Freeze panes is an option within all variants of Excel to enable parts of a sheet to remain stationary when the cursor is in another part of the sheet. This is a very useful feature which is overlooked or under used.
This feature is useful when you want the header rows or columns to remain stationary when using the using the sheet in a data grid format.

To use this function, place the cursor in a cell in the row below the row which you want to freeze and in the column to the right of the column you wish to freeze. For example, if you want the headers in row 3 and above and data in columns A and B to remain stationary, place the cursor in cell C4.  Then choose the View Ribbon and click on the Freeze Panes button. This will give three options:
  1. Freeze Panes: This will freeze based on the cursor selection
  2. Freeze Top Row: This will freeze just the top row (row 1)
  3. Freeze First Column: This will freeze just the first column (column A)

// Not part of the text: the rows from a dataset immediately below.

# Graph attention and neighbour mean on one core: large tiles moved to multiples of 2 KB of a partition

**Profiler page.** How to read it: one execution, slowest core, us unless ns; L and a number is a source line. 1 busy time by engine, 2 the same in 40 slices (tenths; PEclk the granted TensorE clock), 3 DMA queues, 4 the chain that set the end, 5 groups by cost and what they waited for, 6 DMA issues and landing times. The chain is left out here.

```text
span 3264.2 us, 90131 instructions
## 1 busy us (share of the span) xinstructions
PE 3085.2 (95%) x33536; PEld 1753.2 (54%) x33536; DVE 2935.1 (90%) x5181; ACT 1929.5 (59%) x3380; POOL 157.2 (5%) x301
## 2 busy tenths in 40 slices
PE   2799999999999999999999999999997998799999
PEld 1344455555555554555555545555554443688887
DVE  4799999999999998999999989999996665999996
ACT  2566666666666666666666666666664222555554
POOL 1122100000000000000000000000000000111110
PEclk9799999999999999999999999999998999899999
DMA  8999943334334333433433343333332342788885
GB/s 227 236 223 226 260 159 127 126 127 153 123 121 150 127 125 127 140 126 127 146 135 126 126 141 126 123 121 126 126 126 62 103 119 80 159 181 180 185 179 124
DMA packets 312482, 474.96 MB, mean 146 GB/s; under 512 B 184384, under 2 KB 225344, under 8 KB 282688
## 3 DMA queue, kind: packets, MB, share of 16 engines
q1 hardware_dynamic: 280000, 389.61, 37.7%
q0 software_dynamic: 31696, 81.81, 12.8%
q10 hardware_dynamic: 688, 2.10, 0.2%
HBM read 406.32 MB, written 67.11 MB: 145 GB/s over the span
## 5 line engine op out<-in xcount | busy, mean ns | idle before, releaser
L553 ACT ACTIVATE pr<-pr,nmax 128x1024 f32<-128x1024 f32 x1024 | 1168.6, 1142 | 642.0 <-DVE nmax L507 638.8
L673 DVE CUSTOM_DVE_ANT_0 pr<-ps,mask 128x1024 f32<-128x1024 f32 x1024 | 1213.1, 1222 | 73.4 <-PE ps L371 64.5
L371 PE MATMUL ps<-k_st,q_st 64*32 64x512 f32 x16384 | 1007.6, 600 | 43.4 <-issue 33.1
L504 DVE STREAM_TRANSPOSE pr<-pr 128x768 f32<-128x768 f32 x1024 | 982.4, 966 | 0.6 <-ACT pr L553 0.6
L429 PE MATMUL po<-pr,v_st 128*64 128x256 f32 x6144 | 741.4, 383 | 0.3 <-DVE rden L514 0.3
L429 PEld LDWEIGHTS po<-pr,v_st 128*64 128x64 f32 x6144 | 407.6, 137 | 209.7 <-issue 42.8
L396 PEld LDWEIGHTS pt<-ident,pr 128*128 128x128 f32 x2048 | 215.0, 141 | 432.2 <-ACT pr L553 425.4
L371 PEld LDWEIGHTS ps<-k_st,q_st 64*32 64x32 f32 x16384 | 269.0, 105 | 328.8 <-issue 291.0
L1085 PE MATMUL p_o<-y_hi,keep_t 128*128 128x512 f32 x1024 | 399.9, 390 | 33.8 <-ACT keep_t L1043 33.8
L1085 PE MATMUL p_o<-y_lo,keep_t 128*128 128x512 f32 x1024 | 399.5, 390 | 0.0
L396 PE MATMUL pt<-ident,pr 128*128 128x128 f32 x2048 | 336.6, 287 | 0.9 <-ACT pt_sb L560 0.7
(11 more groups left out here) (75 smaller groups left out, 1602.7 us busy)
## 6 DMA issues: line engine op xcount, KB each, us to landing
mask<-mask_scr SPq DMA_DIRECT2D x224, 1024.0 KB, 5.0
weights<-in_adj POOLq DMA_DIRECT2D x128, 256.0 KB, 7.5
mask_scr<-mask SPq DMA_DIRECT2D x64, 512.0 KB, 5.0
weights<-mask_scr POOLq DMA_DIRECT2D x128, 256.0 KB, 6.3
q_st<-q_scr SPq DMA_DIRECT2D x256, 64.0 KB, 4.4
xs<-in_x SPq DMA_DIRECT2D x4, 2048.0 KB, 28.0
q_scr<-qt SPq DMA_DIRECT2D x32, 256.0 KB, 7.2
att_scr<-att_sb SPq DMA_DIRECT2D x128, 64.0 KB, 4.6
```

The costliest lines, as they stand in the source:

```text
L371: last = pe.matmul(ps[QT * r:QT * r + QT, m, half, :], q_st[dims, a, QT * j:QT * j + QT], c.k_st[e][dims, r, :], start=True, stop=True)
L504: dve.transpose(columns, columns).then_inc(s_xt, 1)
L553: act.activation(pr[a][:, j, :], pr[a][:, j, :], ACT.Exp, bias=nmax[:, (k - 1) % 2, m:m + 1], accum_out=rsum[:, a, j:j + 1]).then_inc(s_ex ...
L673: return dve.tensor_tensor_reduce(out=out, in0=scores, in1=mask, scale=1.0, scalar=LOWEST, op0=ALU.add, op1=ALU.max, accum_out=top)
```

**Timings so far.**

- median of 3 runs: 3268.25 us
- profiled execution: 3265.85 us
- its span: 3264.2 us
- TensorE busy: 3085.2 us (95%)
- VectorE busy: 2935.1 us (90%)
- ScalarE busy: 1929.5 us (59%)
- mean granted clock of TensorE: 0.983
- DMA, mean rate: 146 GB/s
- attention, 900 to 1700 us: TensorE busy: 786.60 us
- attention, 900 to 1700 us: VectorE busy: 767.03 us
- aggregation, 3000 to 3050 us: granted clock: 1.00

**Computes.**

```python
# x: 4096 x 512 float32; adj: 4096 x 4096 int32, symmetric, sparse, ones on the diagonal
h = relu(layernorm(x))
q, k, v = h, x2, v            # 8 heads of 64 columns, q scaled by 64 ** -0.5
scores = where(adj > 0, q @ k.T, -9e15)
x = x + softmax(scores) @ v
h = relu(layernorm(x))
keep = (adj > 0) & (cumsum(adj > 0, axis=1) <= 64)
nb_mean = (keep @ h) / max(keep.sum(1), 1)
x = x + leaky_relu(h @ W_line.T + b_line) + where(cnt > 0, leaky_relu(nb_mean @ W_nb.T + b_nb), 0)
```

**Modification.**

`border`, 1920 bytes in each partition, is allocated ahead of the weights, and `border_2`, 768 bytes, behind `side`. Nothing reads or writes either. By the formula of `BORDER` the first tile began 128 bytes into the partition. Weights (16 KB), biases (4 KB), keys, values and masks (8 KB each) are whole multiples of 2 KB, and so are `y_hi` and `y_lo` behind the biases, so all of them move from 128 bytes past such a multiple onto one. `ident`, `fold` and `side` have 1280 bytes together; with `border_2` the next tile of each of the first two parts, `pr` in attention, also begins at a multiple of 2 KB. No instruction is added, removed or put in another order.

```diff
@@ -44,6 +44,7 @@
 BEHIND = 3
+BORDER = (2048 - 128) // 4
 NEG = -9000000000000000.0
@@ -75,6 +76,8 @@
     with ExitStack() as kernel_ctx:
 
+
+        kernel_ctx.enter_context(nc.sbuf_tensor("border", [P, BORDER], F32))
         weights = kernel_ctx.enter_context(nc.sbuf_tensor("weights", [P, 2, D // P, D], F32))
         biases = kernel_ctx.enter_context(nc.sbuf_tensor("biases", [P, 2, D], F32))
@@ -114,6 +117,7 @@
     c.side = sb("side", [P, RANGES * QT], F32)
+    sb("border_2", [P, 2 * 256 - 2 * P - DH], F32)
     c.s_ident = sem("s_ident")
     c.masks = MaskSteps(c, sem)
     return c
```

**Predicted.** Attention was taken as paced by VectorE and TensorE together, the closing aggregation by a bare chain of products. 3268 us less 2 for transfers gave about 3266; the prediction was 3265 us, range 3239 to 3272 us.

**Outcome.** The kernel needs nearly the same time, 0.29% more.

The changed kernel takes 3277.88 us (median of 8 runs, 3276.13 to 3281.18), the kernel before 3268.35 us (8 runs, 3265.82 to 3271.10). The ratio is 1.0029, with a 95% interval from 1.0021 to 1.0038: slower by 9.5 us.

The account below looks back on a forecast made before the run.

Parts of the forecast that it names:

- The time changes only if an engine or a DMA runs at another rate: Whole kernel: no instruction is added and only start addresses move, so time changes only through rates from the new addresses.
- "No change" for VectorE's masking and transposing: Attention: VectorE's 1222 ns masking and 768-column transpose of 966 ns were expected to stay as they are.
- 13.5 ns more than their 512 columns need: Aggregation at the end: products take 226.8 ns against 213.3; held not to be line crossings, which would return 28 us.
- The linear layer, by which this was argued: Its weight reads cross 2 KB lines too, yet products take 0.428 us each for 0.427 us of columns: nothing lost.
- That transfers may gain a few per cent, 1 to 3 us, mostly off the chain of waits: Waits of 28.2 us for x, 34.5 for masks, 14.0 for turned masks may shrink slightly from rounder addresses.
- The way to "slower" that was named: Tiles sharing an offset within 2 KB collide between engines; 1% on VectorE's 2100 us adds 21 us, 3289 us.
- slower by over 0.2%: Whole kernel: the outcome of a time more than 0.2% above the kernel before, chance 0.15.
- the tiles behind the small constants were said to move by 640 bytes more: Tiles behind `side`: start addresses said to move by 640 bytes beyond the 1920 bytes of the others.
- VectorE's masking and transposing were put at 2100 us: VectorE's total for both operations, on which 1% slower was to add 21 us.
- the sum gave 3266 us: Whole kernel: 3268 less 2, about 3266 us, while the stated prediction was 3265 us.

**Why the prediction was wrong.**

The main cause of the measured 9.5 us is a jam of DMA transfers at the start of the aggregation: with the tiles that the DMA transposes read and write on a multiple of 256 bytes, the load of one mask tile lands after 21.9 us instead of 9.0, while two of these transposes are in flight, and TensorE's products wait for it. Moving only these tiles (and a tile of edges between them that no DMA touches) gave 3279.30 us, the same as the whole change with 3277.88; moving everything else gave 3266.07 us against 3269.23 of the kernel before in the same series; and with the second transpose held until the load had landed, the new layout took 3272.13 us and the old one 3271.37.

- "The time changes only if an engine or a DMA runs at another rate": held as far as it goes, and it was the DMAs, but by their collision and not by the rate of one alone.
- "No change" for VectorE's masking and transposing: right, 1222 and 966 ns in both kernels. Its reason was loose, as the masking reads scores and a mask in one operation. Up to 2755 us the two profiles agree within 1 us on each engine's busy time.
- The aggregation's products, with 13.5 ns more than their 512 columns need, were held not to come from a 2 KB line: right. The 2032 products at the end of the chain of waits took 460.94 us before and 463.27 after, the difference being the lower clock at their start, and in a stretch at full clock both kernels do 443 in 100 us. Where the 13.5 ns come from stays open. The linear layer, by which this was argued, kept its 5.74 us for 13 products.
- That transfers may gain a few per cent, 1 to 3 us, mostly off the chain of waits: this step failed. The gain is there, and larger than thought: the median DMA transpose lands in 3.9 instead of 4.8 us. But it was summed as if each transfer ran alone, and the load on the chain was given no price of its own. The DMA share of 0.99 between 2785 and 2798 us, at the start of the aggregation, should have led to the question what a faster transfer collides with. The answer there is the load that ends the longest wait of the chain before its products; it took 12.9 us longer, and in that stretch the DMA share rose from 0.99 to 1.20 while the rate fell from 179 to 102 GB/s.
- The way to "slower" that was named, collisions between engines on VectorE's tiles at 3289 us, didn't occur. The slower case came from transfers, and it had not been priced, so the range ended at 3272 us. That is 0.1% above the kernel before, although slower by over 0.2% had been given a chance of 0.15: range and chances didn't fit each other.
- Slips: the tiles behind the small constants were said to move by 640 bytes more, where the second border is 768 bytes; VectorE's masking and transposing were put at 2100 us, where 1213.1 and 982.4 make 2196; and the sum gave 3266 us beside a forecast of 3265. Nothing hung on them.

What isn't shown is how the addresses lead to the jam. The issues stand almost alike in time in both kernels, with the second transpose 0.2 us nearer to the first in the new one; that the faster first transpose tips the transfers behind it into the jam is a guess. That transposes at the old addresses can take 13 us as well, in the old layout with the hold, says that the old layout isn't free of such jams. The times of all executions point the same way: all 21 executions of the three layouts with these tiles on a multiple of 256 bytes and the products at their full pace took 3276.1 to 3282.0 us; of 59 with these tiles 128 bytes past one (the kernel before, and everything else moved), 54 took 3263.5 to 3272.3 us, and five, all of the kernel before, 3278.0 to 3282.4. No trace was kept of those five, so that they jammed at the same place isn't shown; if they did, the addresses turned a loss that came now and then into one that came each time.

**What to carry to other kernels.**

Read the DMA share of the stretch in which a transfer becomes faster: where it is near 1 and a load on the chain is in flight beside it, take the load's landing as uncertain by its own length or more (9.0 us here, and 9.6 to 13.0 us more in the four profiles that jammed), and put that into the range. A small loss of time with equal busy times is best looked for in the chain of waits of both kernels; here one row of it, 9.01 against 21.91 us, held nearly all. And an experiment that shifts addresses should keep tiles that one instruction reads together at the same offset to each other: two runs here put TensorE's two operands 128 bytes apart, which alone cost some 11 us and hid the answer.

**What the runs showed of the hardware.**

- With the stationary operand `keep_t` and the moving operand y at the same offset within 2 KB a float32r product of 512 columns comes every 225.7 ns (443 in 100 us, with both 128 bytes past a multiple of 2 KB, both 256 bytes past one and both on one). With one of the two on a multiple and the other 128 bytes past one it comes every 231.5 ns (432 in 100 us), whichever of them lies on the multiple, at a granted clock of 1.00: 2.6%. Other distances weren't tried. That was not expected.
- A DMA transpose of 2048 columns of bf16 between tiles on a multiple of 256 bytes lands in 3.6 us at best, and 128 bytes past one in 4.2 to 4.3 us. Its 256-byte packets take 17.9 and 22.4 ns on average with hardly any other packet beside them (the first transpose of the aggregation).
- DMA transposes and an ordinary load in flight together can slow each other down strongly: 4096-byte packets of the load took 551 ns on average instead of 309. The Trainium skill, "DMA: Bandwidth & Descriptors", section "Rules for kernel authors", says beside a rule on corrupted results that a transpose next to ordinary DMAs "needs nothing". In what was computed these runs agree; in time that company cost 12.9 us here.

The image below shows the Freeze Pane options.

When choosing option 1, if the cursor is in column A it will only freeze rows above the cursor, with no impact on columns. Likewise if the cursor is in row 1 it will only freeze columns to the left of the cursor, no impact on rows.

As an example, the image below shows an extract of a time tracking sheet. The headers for the In and Out columns are in row 1 and then there are several weeks worth of data below. As you can see from the screen shot row 1 is visible and then immediately below it is row 182. This is because row 1 has been frozen using the Freeze Panes feature. If the row had not been frozen the header row would have disappeared when scrolling down. Although this is a very simplistic example, when using a more complicated input sheet the user may have input data in the incorrect columns if the headers were not visible. Also, with this example, the Freeze Panes feature has been used for the dates in column B. If the user were to scroll right, the dates would stay visible so that further data to the right can still be aligned with the correct date.

These examples show the feature being used in a Data list/grid scenario. However it can also be used in other scenarios.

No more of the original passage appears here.